So, you’ve bought some of those metal claws that go on the ends of your fingers, and now you’re wondering what to do with them?
I know, banjo finger picks can be SUPER uncomfortable. OUCHIE!!!!
Yep, banjo finger picks might dig into the cuticles of your fingers and even make them sore for awhile. They take some getting used to, that’s for sure! Hopefully the instructions below can help you out with getting those metal finger picks to fit correctly.
Here’s a SHORT video I did on it, but a more detailed guide is below:
Basics of wearing banjo finger picks
- What direction should the banjo picks face?
- Bending the picks up or not?
- How to bend them out to adjust to the width of your fingers
- How far out should you wear the finger picks?
- Twisting or bending them to strike the strings more perpendicular
What direction should the picks face?
1) The banjo finger pick blades should face UPWARD. They follow the shape and contour of your finger as shown here:
Bending them up or not?
2) Not everyone bends the picks up like I do. This is what works best for me; I find it smooths out the tone as the string grabs the string less. People like Pat Cloud prefer to wear the finger picks straighter; this allows for a snappier sound. Basically, you just take the end of the pick and push up on it until it is following the contour of your finger. When you buy picks, they are almost never at the right angle out of the box. Experiment with different angles and find what feels and sounds best to your ears.
Adjust the Banjo Picks to the width of your fingers
3) Start by opening up the sides of the pick wide as shown below.

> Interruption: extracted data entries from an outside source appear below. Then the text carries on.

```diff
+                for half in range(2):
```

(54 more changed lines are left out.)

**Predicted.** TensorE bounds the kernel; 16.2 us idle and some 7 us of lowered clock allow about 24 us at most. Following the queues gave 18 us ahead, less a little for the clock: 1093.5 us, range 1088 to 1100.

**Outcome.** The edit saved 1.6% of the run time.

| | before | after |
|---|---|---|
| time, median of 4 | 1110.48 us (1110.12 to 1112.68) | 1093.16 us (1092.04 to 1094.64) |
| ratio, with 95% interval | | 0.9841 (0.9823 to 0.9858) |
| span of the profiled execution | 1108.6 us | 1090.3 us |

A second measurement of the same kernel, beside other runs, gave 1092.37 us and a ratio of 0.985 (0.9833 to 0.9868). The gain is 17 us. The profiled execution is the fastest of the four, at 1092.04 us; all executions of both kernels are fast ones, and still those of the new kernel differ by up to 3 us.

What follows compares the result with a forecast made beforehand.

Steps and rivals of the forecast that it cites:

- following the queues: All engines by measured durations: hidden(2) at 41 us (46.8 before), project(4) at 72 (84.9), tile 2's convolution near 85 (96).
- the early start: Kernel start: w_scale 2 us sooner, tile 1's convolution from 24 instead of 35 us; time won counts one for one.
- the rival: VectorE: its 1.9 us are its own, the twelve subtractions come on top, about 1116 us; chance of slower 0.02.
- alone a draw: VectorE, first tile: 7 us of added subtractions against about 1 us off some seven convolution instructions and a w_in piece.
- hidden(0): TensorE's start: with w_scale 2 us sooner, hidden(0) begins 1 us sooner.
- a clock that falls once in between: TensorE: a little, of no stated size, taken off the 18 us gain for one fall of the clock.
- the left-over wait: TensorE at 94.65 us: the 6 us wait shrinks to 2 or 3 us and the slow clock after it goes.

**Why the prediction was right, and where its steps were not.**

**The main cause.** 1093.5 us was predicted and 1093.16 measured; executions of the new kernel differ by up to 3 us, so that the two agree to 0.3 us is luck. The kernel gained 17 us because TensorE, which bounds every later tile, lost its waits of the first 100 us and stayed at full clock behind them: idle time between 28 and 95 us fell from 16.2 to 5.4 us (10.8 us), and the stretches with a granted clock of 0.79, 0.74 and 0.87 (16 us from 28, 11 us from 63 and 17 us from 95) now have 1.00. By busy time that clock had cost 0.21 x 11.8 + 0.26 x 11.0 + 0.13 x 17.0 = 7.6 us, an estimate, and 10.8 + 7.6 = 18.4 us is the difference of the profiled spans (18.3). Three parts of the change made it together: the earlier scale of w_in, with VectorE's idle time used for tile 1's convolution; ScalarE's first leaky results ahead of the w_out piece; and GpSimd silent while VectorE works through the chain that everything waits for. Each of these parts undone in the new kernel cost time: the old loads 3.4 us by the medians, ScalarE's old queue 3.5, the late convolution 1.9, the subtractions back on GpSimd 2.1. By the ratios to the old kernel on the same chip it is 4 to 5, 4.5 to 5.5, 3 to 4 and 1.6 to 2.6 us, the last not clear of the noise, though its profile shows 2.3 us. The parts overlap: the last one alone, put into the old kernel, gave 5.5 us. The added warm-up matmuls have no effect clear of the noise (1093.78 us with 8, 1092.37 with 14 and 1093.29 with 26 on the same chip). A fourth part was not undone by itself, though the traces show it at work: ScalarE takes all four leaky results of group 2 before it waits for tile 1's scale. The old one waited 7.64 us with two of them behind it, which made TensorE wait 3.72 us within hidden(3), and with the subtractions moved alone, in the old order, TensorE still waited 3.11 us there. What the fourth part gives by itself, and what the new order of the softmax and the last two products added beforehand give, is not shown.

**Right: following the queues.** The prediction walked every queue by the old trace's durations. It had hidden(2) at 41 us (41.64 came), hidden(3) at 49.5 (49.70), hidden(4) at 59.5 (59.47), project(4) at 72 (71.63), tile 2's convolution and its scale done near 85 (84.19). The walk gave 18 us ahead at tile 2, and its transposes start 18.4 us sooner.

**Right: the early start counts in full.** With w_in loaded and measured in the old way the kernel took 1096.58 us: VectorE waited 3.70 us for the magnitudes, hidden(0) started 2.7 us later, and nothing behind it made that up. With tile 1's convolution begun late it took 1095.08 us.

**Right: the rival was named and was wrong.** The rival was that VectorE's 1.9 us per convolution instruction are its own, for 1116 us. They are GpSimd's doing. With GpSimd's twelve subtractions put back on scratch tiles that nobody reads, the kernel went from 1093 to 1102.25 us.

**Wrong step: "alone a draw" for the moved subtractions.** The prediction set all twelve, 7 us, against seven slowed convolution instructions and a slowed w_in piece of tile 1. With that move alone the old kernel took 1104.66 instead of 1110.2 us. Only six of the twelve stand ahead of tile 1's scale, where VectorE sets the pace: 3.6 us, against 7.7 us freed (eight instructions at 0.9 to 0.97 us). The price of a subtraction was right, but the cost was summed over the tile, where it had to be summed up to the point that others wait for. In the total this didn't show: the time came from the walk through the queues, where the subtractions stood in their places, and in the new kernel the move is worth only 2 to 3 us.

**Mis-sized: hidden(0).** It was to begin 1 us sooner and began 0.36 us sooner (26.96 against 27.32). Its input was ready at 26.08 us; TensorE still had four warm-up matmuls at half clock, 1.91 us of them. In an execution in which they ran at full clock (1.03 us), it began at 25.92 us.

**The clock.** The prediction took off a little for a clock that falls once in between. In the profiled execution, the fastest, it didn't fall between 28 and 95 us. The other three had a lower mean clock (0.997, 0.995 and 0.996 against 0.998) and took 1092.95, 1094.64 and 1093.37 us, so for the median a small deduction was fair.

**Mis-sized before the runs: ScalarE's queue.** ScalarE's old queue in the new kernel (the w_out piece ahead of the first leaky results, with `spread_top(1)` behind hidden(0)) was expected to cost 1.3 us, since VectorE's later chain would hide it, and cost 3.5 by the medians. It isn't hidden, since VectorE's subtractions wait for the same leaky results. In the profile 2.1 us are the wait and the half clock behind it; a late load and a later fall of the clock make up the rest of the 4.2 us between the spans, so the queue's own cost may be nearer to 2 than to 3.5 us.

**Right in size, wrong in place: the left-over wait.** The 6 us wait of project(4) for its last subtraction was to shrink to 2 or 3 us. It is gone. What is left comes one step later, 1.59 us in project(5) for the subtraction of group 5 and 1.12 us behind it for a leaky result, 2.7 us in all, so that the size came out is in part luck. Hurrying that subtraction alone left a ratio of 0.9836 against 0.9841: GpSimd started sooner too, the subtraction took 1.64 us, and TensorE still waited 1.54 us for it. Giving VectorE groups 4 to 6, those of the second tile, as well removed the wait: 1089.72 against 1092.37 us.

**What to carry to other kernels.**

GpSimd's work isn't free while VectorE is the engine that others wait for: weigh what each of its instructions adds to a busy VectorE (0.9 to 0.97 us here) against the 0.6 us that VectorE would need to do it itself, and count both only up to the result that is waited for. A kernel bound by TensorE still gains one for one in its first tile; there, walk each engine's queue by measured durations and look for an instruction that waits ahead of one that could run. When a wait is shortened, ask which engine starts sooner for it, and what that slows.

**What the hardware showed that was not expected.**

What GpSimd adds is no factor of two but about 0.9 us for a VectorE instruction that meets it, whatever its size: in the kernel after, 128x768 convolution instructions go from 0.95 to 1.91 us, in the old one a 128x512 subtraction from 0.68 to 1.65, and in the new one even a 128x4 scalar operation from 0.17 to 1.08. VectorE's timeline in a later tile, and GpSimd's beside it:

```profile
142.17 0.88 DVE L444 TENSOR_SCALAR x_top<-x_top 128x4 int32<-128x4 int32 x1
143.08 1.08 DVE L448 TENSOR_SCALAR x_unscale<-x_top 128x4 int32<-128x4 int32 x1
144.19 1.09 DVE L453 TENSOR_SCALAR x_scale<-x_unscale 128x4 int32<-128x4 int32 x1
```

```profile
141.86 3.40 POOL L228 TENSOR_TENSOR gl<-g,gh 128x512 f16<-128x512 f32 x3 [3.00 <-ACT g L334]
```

Then place your fingers in the picks and squeeze until they are touching the sides. This next bit is a personal preference. I’ve found if I don’t really clamp down on my fingers, they slide off over time (Which annoys me!). Therefore, I push mine in pretty tight. However, this isn’t necessary- you don’t have to squeeze them on there so tight. Do what works for you.
You can see here, mine is pretty out of shape. This one MIGHT have gotten stepped on or smashed, haha. This is BEFORE I push it in.
How far down on your fingers should they be?
4) This is different for everyone. Some people like to wear them sticking far out; some people like them all the way down on the finger. My banjo hero Allen Shelton wore his sticking out a lot. I tried this for awhile but found it hurt my fingers too much. Now, I push mine down a good bit as seen in the first photograph above. This helps me feel like they are securely on there and won’t slide off.
How much they stick out will affect the tone, as more or less pick will hit the string. My advice is to experiment and find what works for you in regards to comfort and tone.
Twisting or bending the finger picks
5) When you strike the strings, at a natural wrist angle, they won’t hit the strings perpendicular. One way of increasing the mass of metal hitting the strings (producing a fuller tone) is by bending or twisting the picks. Unfortunately, they are making the picks better these days. When I was younger, I could take the picks and bend them very easily. Now it’s a bit tougher. You MIGHT have to get some pliers or a tool to aid you with this one. Make sure you don’t mess them up; be careful where you grab them because you can scratch them up and completely ruin the tone as well.
You can see below that the one on my INDEX finger (The non-brass one) has been twisted. One good way to check is after you’ve used them for awhile, see where the scratch/scuff marks are happening on the pick. If the marks are too much on the side, then your picks aren’t hitting flush.
What type of finger picks should you buy?
Don’t be afraid to try different picks. I personally use Dunlop finger picks in the .0225 gauge. They’re cheap and readily available. For a beginner, these picks are good enough. I do use brass finger picks or sometimes a combination as seen in the picture above. The brass finger picks give a bit warmer sound and are easier to bend.
There’s really not a best banjo finger pick. Banjo picks aren’t too expensive unless you buy the top- of-the-line models, so it’s worth trying a few brands to find what suits your fingers best.
I have lots of students that prefer Pro-piks, Sammy Shelors, or something more expensive.
I used Showcase 41’s for a few years. I LOVED the tone of them, but they always hurt my fingers.